(Dataset items)
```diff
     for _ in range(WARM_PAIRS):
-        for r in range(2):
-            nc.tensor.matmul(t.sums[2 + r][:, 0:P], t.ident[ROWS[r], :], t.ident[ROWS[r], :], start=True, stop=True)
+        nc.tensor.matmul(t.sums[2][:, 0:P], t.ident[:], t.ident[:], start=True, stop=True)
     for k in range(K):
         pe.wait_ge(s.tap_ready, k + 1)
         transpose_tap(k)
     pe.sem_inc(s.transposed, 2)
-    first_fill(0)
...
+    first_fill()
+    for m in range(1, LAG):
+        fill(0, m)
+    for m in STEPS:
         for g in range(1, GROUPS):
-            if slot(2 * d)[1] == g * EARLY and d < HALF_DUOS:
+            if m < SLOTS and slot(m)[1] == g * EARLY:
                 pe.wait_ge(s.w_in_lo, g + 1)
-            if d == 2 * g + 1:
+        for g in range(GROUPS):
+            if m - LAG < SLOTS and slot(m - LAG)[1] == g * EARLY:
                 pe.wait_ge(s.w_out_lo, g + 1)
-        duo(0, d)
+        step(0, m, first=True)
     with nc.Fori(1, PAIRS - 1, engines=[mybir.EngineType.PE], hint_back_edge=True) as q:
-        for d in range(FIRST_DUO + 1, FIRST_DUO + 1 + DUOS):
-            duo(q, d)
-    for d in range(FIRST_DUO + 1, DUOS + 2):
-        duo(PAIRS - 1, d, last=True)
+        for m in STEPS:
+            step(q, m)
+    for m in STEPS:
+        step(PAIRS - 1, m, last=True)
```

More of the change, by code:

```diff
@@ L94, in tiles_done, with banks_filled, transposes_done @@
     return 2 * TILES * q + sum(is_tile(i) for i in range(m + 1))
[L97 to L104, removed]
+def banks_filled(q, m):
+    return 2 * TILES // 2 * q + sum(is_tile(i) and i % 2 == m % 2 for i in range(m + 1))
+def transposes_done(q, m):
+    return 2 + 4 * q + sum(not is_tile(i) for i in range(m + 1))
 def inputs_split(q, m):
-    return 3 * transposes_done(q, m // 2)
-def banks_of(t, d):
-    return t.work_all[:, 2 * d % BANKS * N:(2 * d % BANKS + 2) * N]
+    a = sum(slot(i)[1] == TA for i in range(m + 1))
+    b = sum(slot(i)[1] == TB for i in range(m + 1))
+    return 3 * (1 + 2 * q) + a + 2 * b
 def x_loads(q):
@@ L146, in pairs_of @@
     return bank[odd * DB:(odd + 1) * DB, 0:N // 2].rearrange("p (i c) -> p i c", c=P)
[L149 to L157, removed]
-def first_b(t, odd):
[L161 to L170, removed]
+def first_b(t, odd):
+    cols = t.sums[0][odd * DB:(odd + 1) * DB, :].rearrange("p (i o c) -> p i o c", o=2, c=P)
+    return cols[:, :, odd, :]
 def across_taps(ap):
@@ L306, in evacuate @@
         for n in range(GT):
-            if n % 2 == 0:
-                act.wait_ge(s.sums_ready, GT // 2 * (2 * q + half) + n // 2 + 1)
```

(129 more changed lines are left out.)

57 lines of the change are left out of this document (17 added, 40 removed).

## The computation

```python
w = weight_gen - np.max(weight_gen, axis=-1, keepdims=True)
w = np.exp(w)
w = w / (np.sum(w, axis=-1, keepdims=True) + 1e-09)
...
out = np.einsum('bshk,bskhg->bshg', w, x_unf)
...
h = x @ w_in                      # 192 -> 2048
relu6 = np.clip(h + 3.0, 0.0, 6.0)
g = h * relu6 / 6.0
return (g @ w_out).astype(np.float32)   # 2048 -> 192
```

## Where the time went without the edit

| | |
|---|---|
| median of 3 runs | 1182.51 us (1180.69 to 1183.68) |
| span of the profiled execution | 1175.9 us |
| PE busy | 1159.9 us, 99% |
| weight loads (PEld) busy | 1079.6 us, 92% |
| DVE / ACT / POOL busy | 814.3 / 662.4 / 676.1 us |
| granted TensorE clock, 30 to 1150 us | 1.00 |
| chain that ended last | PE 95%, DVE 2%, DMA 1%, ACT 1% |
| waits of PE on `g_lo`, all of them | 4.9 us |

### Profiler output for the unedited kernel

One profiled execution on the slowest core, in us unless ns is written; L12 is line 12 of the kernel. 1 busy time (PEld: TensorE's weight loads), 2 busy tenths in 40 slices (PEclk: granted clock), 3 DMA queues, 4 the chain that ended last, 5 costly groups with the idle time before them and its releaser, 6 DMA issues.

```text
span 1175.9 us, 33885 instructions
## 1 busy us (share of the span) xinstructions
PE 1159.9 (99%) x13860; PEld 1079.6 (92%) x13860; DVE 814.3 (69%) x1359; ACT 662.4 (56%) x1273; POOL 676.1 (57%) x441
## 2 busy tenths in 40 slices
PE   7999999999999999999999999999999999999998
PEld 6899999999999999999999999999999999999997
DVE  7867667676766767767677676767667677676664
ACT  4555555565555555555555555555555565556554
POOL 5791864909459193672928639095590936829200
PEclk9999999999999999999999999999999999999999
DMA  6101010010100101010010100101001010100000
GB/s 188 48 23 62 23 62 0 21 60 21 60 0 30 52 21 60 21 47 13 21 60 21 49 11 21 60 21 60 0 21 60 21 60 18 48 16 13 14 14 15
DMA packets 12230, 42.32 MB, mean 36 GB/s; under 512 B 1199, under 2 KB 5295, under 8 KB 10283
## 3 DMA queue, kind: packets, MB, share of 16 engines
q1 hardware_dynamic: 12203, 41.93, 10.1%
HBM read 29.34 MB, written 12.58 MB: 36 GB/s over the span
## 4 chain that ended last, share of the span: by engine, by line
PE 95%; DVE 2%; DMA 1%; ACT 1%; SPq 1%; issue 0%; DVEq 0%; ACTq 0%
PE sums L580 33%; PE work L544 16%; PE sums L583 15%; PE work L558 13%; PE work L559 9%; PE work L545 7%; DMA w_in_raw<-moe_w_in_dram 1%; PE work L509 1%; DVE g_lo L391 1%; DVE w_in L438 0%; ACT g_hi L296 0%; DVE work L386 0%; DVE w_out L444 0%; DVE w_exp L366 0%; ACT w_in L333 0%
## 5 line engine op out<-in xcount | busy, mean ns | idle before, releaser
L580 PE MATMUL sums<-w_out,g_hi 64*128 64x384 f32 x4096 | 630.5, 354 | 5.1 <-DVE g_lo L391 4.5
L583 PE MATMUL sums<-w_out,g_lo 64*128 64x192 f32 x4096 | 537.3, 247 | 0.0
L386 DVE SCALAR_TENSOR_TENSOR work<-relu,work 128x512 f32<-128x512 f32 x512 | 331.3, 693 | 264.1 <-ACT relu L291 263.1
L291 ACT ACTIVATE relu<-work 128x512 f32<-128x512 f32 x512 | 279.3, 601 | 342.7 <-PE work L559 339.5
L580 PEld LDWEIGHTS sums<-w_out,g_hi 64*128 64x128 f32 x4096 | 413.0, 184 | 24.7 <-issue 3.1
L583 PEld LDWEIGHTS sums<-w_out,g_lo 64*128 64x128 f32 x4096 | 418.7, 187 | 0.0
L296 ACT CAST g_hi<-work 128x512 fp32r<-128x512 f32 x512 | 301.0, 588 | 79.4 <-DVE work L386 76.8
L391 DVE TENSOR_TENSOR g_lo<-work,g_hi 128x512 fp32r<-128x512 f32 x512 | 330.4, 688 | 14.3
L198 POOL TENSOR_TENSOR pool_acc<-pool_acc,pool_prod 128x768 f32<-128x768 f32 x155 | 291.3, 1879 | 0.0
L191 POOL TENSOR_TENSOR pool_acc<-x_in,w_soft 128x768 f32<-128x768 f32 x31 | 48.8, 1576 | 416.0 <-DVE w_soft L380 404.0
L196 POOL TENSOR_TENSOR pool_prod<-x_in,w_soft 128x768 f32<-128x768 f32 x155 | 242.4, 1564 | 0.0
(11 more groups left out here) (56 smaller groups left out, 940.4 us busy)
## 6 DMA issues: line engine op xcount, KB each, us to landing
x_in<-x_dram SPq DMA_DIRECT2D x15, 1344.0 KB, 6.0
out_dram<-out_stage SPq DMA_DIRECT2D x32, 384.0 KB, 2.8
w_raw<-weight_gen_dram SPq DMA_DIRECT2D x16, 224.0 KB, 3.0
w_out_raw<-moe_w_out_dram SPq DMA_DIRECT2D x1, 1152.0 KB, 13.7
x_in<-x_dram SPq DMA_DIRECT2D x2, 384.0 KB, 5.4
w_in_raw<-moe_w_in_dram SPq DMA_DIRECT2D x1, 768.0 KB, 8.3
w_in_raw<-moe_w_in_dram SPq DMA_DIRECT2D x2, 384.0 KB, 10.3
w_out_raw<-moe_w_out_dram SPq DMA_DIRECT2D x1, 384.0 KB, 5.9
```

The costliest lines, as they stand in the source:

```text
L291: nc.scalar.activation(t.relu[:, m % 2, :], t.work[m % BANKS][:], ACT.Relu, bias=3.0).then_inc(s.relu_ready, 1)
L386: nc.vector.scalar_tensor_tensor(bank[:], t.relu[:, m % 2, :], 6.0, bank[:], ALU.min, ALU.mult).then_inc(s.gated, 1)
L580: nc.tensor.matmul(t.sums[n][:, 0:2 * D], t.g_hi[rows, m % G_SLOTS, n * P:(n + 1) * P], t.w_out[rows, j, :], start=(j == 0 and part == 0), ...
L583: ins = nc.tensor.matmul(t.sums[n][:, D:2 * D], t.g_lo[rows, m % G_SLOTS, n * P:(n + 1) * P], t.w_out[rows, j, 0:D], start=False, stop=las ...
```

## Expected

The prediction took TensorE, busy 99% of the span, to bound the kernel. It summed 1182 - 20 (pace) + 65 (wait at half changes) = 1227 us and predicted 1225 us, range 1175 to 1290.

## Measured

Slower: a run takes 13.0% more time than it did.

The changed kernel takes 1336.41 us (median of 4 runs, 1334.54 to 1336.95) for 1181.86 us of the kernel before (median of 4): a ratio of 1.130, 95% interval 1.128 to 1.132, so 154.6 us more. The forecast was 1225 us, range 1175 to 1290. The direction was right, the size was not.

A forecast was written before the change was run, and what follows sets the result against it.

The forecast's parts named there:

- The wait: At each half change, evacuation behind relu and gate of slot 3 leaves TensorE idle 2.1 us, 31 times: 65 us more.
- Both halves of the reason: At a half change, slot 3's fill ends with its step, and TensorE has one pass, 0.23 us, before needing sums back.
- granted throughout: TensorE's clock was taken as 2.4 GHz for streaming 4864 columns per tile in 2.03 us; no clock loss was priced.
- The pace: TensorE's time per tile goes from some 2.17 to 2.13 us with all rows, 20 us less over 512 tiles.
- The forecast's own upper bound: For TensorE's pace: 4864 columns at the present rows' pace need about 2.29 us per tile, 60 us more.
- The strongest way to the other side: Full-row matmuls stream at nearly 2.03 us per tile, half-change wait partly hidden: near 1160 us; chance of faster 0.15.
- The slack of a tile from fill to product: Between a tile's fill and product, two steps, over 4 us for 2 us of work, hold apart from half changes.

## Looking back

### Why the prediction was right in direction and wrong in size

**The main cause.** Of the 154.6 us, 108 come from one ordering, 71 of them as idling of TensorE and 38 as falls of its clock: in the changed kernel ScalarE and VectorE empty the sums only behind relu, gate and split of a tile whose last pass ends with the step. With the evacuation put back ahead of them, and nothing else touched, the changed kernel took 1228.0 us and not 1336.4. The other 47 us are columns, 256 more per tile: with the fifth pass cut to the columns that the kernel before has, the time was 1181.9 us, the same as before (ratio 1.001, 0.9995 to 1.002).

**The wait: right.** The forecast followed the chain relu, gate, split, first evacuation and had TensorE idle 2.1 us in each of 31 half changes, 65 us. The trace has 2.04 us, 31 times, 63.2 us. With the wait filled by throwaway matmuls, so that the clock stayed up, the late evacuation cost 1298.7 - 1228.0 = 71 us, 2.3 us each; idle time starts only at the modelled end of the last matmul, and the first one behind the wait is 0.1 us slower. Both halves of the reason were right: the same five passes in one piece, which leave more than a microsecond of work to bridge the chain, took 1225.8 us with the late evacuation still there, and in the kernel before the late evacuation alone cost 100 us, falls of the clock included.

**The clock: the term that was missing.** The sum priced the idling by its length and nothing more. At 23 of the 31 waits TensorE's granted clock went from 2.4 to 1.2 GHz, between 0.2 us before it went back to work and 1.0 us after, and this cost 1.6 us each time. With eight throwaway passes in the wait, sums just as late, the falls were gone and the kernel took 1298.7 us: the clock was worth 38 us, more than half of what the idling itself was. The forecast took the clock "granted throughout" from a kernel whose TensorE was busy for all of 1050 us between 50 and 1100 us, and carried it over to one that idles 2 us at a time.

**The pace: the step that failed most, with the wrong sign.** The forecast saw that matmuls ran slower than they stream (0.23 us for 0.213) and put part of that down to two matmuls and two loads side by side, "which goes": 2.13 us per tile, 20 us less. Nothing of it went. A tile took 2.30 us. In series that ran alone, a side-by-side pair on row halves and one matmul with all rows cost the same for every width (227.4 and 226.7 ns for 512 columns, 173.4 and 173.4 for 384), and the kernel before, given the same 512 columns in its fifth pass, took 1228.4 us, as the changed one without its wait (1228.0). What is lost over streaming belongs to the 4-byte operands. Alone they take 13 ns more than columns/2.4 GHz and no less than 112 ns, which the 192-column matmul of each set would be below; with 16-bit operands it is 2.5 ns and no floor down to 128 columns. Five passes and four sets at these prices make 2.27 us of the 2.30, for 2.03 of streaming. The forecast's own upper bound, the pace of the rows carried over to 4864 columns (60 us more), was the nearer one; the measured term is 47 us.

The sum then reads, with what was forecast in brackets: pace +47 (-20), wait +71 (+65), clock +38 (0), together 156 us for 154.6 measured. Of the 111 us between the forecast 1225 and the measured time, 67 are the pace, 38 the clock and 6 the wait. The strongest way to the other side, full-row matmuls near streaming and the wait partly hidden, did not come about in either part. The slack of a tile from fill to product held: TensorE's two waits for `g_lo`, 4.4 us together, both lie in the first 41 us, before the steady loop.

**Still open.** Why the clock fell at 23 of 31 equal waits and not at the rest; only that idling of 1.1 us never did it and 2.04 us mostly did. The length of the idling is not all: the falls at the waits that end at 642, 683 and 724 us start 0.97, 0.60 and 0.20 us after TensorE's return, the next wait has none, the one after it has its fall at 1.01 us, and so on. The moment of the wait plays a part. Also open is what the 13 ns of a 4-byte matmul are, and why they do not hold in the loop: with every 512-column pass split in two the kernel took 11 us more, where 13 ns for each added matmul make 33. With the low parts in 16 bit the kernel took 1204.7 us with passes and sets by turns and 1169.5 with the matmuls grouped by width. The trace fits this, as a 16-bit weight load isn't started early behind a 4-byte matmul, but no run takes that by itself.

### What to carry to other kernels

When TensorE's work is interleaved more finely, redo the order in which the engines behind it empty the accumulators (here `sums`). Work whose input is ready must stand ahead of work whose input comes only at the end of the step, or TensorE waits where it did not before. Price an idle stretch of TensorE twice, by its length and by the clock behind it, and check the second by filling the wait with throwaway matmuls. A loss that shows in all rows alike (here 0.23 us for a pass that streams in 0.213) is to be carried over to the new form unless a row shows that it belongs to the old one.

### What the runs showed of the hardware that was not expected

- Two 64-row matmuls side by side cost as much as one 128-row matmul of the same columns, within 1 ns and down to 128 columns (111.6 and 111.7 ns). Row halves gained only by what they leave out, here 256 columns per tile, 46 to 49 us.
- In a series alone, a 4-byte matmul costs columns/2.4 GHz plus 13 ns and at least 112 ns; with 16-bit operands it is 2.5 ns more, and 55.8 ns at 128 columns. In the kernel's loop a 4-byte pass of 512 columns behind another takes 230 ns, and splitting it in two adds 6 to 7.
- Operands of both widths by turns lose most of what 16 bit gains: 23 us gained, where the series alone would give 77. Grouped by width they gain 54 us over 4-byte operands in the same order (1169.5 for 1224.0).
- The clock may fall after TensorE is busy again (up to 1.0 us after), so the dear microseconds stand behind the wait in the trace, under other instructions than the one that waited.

__YOUR OBJECTIVE__: Extract every line above containing the word "axis".

__EXERCISE RESPONSE__:
w = weight_gen - np.max(weight_gen, axis=-1, keepdims=True)
w = w / (np.sum(w, axis=-1, keepdims=True) + 1e-09)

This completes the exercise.